**About this task**
Scan the records for "over" and copy each line that contains it.

Segment Start: Exercise input

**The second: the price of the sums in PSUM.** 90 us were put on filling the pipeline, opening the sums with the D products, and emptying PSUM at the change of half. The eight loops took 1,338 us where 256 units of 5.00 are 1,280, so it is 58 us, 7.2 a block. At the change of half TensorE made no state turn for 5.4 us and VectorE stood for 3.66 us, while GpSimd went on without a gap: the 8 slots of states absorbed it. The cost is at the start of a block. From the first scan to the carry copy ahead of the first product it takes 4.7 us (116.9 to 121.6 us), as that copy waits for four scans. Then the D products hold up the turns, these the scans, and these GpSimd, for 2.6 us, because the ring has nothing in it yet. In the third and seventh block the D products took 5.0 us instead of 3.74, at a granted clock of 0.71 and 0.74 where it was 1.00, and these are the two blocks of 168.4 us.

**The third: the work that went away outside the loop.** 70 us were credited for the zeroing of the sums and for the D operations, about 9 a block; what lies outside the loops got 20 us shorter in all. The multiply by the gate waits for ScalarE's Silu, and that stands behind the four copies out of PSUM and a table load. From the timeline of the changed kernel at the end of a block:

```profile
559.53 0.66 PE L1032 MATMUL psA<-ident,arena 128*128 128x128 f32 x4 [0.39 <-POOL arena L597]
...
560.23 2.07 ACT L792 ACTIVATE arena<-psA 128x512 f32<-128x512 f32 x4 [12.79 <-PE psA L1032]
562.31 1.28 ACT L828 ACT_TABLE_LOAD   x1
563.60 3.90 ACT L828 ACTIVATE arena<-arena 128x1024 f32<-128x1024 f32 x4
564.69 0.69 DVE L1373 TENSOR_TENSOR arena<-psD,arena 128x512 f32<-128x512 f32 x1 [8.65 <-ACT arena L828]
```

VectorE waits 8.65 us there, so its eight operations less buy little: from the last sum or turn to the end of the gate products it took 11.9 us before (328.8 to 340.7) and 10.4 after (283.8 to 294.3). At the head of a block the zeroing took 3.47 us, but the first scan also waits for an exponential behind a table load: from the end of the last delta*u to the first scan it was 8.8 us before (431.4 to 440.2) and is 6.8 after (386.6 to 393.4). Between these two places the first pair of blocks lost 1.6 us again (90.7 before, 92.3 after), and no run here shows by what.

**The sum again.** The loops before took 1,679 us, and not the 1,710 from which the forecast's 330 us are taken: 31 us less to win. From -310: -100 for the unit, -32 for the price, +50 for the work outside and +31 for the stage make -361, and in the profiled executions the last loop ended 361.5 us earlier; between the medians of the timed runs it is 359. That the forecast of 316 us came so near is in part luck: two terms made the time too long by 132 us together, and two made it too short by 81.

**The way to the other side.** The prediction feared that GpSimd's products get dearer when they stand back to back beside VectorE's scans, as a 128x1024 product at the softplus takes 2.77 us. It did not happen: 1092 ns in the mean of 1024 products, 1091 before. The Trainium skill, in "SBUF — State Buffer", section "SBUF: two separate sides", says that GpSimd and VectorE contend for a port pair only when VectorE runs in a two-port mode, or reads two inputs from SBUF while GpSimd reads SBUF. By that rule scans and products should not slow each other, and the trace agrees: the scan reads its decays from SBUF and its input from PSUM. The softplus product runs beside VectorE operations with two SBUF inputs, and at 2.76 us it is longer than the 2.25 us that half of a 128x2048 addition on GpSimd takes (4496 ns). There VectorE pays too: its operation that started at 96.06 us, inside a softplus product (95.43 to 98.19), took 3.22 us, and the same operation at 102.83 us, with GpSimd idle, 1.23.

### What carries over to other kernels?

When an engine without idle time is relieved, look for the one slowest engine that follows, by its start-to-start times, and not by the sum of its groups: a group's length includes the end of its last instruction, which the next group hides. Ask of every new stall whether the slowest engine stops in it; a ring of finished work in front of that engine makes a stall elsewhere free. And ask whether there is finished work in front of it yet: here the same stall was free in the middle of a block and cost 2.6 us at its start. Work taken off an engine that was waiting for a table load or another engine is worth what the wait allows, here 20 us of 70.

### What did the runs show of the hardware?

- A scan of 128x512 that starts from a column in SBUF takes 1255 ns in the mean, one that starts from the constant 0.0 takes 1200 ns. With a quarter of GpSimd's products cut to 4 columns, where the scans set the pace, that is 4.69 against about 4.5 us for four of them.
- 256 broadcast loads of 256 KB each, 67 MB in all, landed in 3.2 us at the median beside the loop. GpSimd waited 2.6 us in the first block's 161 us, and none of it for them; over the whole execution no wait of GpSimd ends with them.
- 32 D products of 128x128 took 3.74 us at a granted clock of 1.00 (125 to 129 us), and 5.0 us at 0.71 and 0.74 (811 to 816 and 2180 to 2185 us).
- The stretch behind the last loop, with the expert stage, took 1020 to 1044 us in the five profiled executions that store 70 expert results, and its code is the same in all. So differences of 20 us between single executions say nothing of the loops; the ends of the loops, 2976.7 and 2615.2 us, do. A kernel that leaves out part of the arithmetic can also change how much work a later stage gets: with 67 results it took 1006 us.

Segment End: Exercise input

**Reply**
### What carries over to other kernels?
- 256 broadcast loads of 256 KB each, 67 MB in all, landed in 3.2 us at the median beside the loop. GpSimd waited 2.6 us in the first block's 161 us, and none of it for them; over the whole execution no wait of GpSimd ends with them.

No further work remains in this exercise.